● Task objective:
Hunt through the lines below for the string "issue" and copy each one that has it.

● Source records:
☆ ☆ ☆ ☆ ☆ ☆ ☆

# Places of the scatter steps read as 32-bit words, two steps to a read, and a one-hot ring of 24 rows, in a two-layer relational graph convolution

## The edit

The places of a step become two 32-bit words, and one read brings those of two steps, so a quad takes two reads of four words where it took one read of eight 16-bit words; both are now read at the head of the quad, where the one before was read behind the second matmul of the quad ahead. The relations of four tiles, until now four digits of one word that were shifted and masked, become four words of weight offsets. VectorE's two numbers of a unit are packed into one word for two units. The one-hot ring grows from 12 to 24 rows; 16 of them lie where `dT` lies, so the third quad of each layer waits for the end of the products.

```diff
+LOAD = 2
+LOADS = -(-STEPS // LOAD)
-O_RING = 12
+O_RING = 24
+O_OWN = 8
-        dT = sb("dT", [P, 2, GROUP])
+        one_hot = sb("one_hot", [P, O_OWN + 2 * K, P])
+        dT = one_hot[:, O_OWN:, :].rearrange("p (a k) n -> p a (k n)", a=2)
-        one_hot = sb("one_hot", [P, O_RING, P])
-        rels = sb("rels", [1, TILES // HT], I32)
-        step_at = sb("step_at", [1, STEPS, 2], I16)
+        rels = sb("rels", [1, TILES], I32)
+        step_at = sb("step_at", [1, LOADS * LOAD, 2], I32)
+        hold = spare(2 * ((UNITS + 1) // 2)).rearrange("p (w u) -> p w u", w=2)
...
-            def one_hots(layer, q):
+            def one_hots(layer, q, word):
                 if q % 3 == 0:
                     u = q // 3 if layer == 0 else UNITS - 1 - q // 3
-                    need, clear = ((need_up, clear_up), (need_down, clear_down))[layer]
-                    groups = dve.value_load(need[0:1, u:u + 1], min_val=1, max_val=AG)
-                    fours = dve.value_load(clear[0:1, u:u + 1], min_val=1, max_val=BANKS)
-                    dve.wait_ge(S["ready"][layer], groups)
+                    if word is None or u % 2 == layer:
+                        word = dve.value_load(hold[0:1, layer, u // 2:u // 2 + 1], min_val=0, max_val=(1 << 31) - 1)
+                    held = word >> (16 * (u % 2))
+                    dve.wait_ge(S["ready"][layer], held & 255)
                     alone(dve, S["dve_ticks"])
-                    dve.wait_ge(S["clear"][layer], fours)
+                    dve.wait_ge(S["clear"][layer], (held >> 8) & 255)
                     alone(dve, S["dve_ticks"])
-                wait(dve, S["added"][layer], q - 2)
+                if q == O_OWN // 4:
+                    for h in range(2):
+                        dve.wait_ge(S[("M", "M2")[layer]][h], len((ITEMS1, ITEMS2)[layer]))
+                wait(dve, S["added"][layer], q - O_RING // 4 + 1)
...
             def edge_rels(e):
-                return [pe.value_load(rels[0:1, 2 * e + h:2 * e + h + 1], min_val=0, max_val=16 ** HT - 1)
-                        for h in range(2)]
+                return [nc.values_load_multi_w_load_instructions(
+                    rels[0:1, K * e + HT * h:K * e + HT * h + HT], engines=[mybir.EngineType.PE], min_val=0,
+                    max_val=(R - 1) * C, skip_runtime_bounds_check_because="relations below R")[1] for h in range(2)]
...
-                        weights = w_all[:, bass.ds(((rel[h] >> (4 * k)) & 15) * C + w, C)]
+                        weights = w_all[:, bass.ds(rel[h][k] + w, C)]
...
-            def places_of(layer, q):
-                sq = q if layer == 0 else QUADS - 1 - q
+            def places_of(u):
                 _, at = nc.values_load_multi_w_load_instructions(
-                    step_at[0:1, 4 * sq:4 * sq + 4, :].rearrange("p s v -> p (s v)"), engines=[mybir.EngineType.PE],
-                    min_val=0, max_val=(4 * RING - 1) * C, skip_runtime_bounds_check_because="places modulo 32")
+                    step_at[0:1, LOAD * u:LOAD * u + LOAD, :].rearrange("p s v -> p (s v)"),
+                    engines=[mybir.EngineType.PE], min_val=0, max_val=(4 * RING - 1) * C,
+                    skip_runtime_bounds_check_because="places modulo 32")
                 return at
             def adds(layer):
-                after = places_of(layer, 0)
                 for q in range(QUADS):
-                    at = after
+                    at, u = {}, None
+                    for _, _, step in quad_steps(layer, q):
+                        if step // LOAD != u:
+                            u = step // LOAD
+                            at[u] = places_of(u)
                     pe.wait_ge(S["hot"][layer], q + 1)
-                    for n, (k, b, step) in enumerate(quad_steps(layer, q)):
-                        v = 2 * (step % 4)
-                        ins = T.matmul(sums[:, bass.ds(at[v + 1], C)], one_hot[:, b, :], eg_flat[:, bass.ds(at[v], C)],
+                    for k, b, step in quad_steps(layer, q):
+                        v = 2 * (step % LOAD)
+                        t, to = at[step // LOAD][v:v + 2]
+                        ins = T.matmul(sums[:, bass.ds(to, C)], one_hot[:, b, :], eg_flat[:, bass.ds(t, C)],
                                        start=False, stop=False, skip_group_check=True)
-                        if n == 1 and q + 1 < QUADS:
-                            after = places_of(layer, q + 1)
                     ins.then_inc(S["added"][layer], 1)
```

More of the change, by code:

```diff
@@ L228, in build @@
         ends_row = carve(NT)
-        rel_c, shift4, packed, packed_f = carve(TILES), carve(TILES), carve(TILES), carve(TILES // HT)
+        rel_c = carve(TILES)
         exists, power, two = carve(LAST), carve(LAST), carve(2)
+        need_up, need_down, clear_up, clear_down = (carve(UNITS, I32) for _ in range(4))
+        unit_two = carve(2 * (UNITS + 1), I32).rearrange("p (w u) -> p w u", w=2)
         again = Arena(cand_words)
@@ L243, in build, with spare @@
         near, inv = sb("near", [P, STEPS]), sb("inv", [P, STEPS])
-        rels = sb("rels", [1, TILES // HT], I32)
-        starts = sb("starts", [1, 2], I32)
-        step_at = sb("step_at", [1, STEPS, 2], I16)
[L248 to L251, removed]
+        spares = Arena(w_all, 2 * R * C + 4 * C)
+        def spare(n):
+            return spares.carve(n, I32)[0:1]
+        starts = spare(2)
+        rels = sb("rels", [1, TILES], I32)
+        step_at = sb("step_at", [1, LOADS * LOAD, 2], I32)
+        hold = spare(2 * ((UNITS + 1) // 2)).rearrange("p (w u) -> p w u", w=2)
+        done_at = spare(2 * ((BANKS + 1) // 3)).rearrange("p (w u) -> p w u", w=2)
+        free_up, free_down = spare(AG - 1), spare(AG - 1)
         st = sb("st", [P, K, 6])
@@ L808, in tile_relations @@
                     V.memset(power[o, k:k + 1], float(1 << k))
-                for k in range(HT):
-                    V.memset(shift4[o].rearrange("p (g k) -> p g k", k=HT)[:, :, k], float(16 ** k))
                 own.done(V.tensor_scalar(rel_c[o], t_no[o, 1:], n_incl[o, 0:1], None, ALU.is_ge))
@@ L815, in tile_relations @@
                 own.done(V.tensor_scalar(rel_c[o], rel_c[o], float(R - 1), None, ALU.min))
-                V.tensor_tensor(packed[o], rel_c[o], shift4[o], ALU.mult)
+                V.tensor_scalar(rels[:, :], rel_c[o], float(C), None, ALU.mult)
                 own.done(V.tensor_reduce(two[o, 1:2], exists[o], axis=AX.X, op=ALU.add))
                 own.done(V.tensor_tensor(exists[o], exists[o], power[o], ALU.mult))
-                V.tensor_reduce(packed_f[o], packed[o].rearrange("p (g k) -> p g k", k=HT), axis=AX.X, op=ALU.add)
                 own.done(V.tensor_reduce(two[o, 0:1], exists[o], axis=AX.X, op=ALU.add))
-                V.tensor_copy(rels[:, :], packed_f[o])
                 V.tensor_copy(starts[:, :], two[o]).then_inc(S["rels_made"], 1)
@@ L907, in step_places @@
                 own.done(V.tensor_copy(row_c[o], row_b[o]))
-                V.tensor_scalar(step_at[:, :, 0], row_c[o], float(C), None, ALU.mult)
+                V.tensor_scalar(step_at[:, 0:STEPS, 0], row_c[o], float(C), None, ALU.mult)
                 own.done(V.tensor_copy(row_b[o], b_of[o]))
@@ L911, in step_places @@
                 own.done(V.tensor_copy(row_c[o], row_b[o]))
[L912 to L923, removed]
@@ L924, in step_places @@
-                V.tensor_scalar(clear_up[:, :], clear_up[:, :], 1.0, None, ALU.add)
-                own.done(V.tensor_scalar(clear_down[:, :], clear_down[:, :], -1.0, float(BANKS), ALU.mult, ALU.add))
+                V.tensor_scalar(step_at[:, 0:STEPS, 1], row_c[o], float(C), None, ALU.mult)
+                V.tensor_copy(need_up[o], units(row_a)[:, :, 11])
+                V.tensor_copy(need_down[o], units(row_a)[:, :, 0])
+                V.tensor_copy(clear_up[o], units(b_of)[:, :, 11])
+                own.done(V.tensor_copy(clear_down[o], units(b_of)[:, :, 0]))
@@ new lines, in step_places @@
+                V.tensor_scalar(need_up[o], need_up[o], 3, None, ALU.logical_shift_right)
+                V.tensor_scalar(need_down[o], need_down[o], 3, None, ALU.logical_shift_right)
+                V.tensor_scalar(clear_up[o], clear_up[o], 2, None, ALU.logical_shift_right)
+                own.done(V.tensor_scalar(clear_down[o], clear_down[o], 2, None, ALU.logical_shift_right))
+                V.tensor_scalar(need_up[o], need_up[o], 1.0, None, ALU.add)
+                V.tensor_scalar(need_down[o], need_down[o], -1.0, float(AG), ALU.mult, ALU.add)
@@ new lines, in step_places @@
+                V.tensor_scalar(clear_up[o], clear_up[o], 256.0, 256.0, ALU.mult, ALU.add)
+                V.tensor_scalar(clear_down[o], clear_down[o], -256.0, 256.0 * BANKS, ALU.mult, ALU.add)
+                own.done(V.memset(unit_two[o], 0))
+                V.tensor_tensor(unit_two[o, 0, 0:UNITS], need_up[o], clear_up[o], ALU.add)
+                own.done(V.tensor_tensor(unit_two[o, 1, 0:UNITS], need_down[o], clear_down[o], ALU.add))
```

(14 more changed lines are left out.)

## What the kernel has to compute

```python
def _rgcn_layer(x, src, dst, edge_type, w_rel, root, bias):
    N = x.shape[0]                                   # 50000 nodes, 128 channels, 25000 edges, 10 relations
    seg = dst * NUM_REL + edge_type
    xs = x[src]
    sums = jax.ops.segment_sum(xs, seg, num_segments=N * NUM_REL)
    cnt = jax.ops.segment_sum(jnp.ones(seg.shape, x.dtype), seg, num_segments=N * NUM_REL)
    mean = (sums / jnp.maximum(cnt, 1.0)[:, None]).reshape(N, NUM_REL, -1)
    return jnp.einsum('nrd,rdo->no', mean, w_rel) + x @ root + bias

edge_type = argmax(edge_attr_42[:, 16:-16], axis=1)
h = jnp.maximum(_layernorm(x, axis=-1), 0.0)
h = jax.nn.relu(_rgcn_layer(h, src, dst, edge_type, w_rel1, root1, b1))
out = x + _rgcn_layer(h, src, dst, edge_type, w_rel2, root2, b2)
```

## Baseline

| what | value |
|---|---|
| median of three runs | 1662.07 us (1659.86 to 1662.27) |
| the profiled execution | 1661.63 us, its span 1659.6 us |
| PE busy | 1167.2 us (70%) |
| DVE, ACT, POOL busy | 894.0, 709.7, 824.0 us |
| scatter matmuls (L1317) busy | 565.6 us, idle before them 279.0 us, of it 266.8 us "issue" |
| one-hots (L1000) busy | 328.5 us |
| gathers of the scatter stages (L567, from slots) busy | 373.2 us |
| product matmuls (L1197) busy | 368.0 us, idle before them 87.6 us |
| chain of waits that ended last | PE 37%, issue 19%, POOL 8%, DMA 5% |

☆ ☆ ☆ ☆ ☆ ☆ ☆

● Task result:
| scatter matmuls (L1317) busy | 565.6 us, idle before them 279.0 us, of it 266.8 us "issue" |
| chain of waits that ended last | PE 37%, issue 19%, POOL 8%, DMA 5% |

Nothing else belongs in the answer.